Jakarta (ANTARA) - Plt Direktur RSUD Bali Mandara, Ketut Suarjaya mengemukakan tiga kabupaten/kota di Provinsi Bali masih memiliki angka prevalensi anak lahir dalam keadaan kerdil (stunting) di atas 13 persen.

“Bali pernah mengalami angka kekerdilan cukup tinggi. Bali, pada saat itu sempat mencapai angka 31 persen. Namun, dengan kerja keras dan sinergi bersama yang dilakukan pemerintah dan masyarakat, angka itu bisa ditekan,” kata Ketut dalam Forum Merdeka Barat (FMB9) Cegah Stunting, Tingkatkan Daya Saing yang diikuti secara daring di Jakarta, Senin.

Baca juga: Wagub Bali minta dilakukan pemetaan penyebab utama ketengkesan

Ketut menekankan meskipun pada tahun 2021 angka prevalensi kekerdilan di Bali sudah menyentuh 10,9 persen dan menjadi salah satu yang terendah secara nasional, ternyata ada tiga kabupaten/kota yang angka kekerdilannya masih tinggi, yakni Kabupaten Karangasem (22,9 persen), Klungkung (19,4 persen) dan Jembrana (14,3 persen) berdasarkan Studi Status Gizi Indonesia (SSGI) 2021.

Tingginya angka prevalensi kekerdilan di tiga kabupaten itu disebabkan banyaknya keluarga yang mengalami kemiskinan, juga pola pikir dan perilaku keluarga terkait pemberian asupan gizi yang masih rendah.

Ketut mengatakan Bali juga masih harus berjuang, meski secara persentase angka tersebut kecil, jumlah balita kerdil di Bali diperkirakan sebanyak 34.898 anak.

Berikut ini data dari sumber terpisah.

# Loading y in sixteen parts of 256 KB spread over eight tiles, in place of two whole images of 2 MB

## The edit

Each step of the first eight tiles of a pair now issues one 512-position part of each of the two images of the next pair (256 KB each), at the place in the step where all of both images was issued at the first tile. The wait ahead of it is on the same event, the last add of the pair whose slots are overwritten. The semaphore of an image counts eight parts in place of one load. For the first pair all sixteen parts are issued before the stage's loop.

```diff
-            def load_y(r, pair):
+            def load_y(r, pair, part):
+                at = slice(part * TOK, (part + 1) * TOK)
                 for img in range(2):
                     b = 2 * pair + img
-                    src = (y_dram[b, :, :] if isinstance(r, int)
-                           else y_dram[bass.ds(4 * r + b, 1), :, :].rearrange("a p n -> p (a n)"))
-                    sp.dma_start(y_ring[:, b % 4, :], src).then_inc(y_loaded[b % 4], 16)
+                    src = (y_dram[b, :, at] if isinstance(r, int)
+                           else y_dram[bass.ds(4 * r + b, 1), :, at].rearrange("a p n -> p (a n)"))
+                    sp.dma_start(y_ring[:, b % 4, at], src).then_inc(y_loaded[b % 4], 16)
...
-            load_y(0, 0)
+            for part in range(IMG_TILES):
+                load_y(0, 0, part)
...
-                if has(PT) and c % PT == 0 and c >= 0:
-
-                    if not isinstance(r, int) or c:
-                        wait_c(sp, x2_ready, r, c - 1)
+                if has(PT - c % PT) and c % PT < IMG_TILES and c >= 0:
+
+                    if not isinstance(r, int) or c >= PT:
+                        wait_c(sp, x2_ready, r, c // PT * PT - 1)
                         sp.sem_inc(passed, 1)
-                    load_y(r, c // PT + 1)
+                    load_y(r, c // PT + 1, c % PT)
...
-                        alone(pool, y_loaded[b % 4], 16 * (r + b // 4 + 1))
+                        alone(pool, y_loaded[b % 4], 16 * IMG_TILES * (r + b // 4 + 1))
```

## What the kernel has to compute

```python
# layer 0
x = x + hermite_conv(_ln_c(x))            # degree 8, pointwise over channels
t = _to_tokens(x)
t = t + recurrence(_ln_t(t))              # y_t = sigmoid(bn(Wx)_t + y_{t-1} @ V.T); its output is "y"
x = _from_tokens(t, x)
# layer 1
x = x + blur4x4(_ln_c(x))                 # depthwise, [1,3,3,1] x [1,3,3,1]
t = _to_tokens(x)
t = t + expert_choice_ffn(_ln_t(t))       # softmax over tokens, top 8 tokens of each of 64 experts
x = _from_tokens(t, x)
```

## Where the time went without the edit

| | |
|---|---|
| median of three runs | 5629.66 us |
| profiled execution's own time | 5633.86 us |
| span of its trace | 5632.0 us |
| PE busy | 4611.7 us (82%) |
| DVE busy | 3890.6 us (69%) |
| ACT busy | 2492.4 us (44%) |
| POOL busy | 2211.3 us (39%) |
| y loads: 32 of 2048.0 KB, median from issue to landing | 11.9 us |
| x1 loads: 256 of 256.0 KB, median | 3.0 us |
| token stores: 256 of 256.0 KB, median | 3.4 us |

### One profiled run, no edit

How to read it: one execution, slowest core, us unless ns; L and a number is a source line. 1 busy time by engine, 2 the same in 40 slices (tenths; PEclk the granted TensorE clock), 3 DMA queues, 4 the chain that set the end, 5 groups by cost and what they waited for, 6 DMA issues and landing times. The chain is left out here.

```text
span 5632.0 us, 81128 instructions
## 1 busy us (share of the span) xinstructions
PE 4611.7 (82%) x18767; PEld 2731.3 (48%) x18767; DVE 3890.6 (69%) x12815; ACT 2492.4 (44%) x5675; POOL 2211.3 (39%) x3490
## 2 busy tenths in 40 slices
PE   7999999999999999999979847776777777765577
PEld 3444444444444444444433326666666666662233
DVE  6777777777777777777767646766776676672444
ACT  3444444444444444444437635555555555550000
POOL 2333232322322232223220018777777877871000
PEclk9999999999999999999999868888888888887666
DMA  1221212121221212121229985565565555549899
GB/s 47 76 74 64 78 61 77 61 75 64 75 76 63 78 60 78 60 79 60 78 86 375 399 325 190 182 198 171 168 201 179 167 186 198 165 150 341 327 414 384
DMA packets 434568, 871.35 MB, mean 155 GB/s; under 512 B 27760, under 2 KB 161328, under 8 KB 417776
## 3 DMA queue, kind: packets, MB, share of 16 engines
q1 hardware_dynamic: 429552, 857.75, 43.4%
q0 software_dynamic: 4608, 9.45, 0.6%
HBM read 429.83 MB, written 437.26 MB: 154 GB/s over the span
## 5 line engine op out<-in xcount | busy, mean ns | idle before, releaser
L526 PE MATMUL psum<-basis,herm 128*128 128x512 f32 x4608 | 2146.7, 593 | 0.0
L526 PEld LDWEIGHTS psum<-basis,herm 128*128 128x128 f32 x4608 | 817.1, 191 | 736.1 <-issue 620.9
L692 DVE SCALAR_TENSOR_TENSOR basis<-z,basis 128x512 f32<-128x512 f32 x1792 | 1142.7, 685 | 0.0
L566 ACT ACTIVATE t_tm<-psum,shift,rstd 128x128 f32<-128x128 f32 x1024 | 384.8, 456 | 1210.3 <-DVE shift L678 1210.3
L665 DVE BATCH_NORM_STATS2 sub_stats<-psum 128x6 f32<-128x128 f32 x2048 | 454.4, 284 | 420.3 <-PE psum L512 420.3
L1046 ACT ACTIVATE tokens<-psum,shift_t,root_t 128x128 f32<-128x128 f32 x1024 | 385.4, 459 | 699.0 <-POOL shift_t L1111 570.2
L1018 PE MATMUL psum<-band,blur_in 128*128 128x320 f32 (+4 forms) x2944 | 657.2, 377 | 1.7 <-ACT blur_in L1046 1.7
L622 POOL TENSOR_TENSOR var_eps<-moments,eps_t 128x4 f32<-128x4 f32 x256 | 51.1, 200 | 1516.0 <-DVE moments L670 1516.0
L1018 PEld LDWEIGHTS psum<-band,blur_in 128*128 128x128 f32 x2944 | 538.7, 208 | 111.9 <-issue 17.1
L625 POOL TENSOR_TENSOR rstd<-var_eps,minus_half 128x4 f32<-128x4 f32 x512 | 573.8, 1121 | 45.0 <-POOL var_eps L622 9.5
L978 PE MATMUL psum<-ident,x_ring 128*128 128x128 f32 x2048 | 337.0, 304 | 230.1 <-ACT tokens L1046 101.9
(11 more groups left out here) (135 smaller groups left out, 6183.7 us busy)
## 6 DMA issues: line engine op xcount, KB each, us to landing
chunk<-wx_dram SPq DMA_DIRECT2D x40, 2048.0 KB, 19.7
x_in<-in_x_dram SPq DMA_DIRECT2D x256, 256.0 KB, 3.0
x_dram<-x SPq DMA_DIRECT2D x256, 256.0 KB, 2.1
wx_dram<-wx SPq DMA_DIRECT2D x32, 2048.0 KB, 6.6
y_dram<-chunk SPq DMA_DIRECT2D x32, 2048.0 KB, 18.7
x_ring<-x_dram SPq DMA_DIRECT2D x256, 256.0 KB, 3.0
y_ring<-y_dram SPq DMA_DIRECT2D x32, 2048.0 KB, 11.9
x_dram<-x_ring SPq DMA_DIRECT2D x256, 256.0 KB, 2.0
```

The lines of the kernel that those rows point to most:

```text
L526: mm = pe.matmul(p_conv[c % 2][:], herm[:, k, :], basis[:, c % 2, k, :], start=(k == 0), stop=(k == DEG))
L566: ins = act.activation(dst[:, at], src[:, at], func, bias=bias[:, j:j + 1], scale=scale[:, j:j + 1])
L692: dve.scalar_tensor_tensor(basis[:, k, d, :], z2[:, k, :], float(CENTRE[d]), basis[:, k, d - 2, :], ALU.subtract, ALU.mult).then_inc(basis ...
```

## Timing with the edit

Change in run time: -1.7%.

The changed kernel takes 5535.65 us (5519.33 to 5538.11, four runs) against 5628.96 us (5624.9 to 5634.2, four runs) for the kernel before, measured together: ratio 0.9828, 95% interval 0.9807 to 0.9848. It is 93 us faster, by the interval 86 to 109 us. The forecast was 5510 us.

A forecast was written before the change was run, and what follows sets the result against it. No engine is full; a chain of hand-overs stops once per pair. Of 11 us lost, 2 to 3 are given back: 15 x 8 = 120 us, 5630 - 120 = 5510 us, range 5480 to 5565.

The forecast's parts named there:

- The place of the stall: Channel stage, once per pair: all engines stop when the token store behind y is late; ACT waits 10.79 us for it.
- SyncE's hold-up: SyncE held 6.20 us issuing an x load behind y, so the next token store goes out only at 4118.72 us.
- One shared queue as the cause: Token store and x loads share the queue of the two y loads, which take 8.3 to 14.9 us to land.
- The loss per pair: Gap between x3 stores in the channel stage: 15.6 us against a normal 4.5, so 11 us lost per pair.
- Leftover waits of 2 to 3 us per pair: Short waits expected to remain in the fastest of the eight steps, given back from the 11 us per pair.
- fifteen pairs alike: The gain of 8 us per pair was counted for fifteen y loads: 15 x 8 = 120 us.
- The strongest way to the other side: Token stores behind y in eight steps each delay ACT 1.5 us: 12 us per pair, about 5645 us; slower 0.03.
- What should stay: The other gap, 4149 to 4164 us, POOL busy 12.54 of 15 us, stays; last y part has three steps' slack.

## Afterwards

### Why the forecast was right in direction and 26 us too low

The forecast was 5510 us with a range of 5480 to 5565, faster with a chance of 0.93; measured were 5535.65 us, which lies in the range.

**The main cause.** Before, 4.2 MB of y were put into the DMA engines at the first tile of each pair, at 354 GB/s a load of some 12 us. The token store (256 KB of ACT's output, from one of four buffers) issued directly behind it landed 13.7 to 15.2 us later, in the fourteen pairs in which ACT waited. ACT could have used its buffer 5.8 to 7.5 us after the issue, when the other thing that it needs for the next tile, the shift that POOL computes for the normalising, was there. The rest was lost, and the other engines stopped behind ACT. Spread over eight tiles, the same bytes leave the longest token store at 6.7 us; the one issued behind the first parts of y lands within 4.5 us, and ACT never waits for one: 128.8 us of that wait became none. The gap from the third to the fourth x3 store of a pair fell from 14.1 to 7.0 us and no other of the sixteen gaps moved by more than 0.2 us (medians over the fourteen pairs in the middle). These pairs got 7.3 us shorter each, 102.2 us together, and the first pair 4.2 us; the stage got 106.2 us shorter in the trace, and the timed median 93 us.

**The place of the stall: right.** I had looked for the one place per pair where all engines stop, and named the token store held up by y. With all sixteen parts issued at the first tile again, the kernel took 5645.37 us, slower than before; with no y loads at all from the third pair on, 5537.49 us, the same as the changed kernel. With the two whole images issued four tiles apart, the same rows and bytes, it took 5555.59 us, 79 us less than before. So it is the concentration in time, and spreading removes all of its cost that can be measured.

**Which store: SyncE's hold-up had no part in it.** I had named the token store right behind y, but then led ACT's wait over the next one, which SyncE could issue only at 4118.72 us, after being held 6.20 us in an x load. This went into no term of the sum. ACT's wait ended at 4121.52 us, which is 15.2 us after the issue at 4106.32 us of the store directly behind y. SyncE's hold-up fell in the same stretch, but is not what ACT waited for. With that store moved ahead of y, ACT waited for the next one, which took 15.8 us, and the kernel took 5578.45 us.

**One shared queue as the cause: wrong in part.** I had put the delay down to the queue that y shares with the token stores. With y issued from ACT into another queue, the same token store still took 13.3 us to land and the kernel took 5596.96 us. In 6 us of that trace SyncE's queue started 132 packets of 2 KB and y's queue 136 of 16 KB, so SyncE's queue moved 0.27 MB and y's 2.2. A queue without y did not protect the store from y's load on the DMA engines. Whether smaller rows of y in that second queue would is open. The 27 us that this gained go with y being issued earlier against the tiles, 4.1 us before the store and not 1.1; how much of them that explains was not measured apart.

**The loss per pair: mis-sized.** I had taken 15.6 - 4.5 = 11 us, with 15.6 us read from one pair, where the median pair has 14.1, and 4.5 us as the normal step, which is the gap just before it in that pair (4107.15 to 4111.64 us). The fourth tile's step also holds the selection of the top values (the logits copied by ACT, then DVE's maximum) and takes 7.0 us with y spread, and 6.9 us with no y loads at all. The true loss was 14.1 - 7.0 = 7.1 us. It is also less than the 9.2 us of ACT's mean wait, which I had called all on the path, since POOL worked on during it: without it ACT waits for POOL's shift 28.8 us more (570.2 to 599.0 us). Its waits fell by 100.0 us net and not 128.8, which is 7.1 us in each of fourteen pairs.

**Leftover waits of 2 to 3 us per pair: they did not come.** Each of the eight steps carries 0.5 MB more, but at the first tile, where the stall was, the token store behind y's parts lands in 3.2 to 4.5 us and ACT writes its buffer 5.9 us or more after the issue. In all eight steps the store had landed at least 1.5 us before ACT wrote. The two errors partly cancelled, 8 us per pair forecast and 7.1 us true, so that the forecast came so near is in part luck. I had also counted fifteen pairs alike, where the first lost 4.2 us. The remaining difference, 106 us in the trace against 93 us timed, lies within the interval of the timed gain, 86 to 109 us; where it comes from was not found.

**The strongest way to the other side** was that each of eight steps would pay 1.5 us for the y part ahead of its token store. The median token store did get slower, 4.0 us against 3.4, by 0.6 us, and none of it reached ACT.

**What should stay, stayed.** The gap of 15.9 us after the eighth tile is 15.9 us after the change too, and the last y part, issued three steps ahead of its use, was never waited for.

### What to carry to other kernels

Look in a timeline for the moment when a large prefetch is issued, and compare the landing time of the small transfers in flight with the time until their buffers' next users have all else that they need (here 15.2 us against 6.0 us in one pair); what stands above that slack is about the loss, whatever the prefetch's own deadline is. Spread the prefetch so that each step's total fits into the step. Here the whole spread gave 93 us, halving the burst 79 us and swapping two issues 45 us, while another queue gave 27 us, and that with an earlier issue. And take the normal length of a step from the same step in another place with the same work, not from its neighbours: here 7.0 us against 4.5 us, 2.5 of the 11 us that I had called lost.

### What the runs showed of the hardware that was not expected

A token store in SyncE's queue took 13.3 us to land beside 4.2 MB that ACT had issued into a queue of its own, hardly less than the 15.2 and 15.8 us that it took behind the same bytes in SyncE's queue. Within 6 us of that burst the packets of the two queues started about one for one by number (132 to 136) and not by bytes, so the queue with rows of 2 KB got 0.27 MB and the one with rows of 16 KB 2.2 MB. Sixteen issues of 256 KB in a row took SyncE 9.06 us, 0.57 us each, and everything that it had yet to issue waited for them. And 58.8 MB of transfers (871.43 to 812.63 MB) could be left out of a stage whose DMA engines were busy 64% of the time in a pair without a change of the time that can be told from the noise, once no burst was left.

“Anak-anak kita mengalami kekerdilan, tentu ini tidak boleh kita biarkan saja. Sehingga, upaya-upaya yang dilakukan mulai dari saat kekerdilan masih sangat tinggi, kabupaten bersama provinsi akan didorong untuk membuat inovasi,”

Guna mendorong angka prevalensi kekerdilan semakin turun, katanya, Pemerintah Bali membuat beragam inovasi, seperti menghadirkan program Gerakan Badung Sehat (Garbasari) yang fokus pada 1.000 hari pertama kehidupan (HPK) anak, dibentuknya tim pencegahan kekerdilan di Gianyar yang melibatkan berbagai pihak, serta pengadaan produk pangan sebagai makanan tambahan di posyandu.

Baca juga: BKKBN Bali: Cegah stunting lewat tim pendamping keluarga

Baca juga: BKKBN: Data kesehatan balita penting dalam program Pendataan Keluarga


“Produk-produk pangan sebagai tambahan makanan di posyandu ini juga akan menambah motivasi masyarakat untuk meningkatkan konsumsi, terutama protein bagi anak-anak balita. Jadi, inovasi inovasi ini kami kembangkan terus dan kami duplikasi ke kabupaten lain,” ujar Ketut.

Dengan beragam inovasi yang dikembangkan, kolaborasi setiap pihak dan melalui koordinasi dengan Kementerian Kesehatan, Ketut berharap jumlah anak yang mengalami kekerdilan dapat turun menjadi 6,15 persen pada tahun 2024.

“Kita optimistis wujudkan, tentu dengan peran serta bersama, baik pemerintah, masyarakat maupun pihak lainnya yang akan berperan secara aktif dalam upaya penurunan angka kekerdilan,” kata dia.